# [WHAT IS REQUIRED]
When you reach the line containing "Parts of the" in the records below, start copying exactly, and stop once you have copied the line containing "- The swap of".

(RECORD EXTRACTS Opens)

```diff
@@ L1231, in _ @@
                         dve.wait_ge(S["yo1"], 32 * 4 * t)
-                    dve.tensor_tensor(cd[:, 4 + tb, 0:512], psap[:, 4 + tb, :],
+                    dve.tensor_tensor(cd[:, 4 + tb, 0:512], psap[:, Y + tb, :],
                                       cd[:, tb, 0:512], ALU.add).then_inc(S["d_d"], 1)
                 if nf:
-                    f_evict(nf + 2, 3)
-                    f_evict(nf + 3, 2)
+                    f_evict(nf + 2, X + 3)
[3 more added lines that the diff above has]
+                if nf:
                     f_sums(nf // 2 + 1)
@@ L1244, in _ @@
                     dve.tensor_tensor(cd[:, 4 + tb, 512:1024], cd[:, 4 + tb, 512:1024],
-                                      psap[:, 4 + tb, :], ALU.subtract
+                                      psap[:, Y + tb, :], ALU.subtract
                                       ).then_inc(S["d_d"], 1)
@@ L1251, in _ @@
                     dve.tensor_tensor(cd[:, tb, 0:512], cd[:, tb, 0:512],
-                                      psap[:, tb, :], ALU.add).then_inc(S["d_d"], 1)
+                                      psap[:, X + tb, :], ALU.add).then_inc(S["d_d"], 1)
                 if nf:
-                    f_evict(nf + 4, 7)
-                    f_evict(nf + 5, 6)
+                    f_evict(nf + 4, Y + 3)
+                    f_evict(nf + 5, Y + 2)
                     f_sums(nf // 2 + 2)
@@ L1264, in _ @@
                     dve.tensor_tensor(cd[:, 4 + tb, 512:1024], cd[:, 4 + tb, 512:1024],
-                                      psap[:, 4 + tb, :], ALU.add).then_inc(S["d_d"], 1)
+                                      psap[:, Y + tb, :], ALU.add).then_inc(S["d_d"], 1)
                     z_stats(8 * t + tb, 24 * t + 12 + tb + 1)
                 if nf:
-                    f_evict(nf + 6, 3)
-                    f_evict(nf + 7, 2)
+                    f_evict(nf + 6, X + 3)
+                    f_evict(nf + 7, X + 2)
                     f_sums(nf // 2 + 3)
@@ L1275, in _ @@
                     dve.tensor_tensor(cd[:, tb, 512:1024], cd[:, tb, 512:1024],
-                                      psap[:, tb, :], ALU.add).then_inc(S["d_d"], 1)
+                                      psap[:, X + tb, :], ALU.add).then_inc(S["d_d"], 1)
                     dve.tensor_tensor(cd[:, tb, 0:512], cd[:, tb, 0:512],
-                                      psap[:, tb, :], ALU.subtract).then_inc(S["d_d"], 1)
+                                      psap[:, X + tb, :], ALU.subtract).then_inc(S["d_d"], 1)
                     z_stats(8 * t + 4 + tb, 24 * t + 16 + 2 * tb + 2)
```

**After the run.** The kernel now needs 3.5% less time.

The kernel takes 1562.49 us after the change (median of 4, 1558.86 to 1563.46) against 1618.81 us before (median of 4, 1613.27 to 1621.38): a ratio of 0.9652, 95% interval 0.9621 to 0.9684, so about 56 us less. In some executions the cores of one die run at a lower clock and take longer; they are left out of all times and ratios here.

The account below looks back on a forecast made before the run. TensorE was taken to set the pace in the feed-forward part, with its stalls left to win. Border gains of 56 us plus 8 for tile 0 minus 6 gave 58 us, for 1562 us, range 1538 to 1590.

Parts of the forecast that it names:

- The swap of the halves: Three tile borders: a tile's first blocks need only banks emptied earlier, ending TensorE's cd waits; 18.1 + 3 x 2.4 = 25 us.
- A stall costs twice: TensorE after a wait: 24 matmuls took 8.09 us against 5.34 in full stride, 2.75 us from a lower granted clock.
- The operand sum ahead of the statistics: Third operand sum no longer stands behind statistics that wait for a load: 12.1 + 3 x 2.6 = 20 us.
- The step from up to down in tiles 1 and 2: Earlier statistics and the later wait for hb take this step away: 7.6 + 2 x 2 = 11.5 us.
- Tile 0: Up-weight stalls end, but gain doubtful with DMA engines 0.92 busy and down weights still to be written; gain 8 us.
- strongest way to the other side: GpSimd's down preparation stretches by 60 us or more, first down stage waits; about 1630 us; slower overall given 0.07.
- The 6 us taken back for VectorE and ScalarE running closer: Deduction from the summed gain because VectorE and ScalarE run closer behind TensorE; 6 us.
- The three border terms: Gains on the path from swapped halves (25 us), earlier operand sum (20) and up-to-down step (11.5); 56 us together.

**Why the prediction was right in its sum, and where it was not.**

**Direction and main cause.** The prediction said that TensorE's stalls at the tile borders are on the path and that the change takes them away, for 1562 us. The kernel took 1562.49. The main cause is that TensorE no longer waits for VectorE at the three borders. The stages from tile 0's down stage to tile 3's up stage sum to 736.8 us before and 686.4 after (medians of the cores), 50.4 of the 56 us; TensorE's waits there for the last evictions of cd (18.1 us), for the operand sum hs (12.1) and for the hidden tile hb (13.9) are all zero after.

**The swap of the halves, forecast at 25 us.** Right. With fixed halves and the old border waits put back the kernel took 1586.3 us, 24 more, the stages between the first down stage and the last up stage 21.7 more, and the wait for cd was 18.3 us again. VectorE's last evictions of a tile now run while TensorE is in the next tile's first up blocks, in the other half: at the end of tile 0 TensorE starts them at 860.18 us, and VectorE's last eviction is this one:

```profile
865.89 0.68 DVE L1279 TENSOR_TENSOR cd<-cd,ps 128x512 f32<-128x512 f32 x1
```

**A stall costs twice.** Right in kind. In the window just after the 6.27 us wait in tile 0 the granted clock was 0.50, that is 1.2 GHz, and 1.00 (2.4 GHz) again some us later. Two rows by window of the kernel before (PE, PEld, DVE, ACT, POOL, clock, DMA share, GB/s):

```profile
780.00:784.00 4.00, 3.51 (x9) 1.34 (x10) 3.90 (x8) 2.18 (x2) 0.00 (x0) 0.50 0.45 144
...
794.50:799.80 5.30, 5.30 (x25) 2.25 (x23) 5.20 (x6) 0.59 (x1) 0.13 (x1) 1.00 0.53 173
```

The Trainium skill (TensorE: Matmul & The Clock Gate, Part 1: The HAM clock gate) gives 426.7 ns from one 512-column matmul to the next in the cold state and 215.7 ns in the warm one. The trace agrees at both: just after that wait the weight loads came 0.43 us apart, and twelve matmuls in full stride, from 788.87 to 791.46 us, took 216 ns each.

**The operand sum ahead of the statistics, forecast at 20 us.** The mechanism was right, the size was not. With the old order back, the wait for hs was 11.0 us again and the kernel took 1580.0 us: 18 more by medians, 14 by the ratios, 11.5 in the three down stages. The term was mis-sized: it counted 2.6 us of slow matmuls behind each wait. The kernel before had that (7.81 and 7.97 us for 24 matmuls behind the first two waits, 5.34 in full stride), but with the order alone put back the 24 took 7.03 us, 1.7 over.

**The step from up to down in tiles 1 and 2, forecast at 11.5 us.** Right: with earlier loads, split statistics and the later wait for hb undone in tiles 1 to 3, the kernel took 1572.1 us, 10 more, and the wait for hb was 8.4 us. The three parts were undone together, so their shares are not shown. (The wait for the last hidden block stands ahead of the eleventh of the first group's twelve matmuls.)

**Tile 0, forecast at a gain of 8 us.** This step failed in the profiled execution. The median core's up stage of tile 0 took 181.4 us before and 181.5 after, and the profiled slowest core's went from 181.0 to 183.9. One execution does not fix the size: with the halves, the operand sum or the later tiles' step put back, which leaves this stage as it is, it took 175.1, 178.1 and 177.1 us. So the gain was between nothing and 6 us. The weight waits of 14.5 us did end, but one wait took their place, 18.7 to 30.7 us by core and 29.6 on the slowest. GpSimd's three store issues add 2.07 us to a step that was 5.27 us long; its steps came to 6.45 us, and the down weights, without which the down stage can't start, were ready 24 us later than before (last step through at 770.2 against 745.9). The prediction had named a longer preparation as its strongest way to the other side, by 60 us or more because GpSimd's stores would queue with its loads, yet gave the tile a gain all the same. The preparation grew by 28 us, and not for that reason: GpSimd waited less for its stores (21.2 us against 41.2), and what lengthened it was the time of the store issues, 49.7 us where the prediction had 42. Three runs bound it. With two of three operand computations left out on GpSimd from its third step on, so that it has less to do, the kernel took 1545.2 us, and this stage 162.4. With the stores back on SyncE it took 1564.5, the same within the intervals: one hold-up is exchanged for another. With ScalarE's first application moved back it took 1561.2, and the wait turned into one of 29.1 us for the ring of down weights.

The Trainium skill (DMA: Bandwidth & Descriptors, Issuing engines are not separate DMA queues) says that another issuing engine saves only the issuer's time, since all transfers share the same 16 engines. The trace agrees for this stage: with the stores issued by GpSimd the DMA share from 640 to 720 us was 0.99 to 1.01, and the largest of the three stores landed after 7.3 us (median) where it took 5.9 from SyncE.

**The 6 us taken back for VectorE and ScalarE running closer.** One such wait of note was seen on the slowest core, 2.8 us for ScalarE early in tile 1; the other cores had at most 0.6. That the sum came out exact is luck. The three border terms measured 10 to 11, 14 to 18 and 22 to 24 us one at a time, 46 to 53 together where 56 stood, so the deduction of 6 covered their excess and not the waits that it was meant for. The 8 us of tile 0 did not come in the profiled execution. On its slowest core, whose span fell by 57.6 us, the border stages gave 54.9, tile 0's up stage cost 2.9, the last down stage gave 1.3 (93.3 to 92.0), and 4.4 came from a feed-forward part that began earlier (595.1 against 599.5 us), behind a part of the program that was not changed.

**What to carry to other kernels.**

(RECORD EXTRACTS Closes)

# [COMPLETED EXERCISE]
Parts of the forecast that it names:

- The swap of the halves: Three tile borders: a tile's first blocks need only banks emptied earlier, ending TensorE's cd waits; 18.1 + 3 x 2.4 = 25 us.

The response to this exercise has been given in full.